[TASK BRIEF]
From the data below, copy exactly the lines that lie between the one holding "- Pool: copies" and the one holding "2. Setup. Does", including both, and nothing more.

[DATA FOR THIS TASK]
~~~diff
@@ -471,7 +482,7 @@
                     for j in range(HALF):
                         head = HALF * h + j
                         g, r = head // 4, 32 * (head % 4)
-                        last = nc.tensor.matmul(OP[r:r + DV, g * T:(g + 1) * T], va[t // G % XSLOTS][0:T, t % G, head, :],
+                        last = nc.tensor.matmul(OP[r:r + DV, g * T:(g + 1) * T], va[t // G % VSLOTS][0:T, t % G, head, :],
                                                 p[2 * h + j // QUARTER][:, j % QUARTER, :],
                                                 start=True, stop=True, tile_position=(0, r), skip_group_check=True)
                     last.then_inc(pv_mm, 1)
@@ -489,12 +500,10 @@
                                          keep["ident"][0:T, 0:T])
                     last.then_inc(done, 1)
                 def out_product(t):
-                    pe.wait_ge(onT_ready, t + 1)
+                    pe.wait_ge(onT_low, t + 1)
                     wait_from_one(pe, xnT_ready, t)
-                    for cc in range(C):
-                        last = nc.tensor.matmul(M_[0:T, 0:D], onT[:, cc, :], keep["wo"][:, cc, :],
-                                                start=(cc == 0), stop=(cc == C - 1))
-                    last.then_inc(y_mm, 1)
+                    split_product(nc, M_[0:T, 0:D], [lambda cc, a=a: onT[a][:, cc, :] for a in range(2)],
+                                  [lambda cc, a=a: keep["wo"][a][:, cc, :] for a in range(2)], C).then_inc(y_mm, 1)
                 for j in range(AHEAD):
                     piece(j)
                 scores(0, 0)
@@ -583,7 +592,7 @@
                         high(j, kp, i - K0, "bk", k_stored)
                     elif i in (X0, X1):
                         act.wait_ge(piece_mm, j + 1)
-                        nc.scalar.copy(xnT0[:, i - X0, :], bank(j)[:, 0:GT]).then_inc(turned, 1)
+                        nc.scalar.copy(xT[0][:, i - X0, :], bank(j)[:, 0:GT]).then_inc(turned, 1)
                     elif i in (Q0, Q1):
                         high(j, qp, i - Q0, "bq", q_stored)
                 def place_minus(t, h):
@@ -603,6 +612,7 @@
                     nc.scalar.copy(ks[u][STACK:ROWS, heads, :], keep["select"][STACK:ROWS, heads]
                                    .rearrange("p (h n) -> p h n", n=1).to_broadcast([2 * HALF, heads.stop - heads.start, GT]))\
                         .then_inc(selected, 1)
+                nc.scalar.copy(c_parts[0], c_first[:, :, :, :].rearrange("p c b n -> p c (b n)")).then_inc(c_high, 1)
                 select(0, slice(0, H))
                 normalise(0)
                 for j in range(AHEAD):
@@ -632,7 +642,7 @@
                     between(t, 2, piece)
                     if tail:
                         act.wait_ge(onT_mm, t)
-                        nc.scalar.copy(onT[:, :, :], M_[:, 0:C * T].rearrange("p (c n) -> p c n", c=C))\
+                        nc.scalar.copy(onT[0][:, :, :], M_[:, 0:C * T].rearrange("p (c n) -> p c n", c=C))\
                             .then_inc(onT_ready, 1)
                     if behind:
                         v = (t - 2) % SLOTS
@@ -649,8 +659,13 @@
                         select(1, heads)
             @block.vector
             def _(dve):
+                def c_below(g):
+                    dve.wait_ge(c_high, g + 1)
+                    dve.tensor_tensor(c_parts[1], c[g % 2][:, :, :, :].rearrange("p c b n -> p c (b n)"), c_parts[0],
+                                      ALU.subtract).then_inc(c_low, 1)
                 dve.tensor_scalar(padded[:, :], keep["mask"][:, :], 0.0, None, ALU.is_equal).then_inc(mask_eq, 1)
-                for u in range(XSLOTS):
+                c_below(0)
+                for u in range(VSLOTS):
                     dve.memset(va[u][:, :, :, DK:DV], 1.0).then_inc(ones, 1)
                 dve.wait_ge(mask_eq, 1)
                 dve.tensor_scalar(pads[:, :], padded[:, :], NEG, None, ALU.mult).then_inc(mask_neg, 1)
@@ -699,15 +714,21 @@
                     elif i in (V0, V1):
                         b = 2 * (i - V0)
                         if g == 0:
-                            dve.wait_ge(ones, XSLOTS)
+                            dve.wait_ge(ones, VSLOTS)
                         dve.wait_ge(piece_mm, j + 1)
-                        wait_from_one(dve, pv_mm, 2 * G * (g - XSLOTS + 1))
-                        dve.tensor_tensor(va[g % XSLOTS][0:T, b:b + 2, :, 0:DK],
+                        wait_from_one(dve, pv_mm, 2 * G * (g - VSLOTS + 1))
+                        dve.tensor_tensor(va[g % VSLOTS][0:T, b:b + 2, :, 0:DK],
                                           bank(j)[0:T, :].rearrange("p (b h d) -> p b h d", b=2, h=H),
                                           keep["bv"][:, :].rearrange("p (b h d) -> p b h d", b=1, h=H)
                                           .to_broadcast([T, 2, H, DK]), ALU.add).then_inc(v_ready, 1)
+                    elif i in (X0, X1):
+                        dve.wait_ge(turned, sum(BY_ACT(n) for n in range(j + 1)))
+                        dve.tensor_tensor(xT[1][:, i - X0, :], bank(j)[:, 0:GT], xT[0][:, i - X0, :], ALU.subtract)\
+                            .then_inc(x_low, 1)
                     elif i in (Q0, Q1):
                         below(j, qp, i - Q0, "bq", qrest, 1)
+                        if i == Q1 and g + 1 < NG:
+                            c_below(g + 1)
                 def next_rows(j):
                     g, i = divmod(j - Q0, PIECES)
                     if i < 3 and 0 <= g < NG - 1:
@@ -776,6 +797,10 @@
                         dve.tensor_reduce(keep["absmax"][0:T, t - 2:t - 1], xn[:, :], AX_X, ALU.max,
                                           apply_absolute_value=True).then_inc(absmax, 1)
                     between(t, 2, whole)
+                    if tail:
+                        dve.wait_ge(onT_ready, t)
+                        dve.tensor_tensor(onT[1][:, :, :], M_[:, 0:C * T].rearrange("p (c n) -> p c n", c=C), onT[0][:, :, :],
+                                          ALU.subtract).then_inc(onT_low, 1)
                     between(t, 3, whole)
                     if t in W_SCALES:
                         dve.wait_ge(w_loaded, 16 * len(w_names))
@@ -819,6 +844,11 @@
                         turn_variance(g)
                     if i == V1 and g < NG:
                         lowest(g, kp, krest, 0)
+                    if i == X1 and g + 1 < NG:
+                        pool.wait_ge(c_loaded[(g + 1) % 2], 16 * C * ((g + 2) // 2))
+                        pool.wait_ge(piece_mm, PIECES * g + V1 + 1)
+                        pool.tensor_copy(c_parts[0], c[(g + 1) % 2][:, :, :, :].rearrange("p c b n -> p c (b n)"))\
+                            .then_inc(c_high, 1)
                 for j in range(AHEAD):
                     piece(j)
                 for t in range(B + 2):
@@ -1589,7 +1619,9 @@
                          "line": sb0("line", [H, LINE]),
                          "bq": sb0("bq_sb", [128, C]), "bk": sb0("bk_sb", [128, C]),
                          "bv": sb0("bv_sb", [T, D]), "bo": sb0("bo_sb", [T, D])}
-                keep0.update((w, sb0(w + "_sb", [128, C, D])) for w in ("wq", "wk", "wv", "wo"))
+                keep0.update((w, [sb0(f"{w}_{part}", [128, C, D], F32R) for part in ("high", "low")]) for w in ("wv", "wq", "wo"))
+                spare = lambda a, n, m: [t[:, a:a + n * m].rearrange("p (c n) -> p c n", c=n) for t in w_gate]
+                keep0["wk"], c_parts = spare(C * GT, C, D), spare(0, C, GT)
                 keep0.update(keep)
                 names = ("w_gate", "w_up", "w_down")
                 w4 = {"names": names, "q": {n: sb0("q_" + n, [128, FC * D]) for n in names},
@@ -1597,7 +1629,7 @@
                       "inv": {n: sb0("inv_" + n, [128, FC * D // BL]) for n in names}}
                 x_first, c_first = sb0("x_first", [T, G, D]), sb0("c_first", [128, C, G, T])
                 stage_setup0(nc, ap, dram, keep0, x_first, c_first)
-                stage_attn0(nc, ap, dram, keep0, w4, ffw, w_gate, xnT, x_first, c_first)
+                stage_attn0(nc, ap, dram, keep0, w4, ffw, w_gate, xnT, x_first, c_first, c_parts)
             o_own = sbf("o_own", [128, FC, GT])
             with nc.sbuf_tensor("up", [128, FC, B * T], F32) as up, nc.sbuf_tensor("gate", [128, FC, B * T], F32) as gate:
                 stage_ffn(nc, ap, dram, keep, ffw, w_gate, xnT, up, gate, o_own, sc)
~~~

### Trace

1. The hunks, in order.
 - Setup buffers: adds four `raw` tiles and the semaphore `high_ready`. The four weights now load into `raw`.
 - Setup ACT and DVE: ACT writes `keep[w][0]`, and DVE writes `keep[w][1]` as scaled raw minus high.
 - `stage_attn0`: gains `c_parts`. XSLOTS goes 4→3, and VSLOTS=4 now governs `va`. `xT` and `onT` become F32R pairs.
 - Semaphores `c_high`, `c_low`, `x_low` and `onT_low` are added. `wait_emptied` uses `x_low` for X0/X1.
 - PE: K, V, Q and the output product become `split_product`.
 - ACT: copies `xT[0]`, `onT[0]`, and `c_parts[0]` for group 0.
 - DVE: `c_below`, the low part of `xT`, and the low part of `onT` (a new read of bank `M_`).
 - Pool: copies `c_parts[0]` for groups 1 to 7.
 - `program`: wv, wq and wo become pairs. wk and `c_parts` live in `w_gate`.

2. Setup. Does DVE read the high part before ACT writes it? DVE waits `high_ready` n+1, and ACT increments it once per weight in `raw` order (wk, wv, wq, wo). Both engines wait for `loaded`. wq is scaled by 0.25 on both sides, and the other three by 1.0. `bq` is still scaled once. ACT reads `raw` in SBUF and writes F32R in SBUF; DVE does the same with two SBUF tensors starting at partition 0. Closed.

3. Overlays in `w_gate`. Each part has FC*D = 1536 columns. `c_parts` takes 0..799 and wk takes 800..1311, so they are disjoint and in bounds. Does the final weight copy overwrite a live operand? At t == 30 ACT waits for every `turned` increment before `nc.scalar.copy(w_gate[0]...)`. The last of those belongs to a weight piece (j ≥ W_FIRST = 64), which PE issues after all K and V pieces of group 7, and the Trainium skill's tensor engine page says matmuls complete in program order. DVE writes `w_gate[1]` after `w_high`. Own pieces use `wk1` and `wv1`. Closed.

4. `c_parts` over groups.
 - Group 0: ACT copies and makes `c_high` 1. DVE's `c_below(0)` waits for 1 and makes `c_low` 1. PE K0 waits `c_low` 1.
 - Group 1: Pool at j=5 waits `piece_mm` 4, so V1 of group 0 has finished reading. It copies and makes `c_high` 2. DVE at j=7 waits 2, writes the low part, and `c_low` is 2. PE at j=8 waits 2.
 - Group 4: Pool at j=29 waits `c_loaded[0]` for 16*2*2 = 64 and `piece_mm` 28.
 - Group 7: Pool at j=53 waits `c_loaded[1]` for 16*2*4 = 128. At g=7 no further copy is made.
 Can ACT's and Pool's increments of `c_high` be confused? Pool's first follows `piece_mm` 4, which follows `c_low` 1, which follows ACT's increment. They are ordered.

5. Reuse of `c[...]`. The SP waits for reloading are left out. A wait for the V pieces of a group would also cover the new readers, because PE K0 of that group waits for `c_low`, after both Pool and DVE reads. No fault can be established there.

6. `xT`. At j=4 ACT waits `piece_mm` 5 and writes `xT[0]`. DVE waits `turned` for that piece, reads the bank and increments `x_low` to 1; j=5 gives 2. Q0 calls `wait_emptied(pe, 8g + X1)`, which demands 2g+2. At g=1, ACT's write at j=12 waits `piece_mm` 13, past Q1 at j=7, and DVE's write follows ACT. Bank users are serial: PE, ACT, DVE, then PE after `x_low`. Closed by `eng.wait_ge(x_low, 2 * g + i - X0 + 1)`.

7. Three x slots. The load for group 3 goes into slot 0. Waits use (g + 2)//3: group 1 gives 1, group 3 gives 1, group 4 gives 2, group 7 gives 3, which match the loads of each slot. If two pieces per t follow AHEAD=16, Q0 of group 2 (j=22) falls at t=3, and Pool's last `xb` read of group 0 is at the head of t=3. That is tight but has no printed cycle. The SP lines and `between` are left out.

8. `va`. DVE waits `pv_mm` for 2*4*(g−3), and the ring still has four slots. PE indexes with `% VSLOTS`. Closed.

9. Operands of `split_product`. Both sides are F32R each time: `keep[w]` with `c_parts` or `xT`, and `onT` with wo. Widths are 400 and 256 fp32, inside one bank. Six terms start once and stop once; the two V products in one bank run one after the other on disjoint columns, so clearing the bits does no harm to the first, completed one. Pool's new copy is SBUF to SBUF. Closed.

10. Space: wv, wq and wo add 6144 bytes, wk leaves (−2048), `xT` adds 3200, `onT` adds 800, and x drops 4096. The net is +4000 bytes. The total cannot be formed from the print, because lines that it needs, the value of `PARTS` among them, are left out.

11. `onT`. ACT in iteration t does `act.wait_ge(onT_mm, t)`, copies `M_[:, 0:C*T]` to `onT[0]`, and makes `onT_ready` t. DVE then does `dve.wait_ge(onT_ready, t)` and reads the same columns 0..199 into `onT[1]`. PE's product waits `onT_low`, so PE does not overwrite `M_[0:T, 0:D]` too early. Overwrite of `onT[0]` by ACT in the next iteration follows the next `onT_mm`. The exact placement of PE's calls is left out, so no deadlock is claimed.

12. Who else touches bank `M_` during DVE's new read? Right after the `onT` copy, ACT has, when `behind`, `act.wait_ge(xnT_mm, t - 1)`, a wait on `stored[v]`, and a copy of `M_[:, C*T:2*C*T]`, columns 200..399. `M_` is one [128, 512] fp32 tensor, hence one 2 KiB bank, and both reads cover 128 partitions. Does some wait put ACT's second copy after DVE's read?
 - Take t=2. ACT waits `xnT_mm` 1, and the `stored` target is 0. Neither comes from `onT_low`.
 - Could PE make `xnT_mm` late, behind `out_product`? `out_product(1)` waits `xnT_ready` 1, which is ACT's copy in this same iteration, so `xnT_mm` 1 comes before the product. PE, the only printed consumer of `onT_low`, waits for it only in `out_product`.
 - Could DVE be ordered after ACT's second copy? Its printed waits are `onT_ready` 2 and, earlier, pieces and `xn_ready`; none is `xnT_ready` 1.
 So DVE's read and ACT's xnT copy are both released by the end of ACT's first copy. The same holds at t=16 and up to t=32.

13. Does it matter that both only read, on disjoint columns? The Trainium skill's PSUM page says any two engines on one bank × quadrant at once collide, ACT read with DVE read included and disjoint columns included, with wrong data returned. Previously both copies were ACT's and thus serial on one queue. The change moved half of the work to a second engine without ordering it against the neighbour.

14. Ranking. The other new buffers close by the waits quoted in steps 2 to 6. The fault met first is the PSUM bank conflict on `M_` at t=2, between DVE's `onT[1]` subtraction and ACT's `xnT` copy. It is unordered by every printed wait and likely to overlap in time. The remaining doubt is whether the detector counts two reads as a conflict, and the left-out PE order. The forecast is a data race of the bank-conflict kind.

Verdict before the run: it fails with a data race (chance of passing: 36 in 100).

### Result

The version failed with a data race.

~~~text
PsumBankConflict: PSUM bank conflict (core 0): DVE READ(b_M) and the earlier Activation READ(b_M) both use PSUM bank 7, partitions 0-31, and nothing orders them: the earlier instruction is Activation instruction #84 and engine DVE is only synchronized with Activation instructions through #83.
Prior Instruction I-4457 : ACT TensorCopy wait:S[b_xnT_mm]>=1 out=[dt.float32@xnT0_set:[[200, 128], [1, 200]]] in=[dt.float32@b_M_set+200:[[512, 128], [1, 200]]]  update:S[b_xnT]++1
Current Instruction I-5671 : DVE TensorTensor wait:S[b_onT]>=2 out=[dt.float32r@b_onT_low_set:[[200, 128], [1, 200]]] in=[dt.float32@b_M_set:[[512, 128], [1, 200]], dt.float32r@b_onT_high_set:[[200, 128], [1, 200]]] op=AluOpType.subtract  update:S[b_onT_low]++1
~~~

[ANSWER TO THIS PROBLEM]
 - Pool: copies `c_parts[0]` for groups 1 to 7.
 - `program`: wv, wq and wo become pairs. wk and `c_parts` live in `w_gate`.

2. Setup. Does DVE read the high part before ACT writes it? DVE waits `high_ready` n+1, and ACT increments it once per weight in `raw` order (wk, wv, wq, wo). Both engines wait for `loaded`. wq is scaled by 0.25 on both sides, and the other three by 1.0. `bq` is still scaled once. ACT reads `raw` in SBUF and writes F32R in SBUF; DVE does the same with two SBUF tensors starting at partition 0. Closed.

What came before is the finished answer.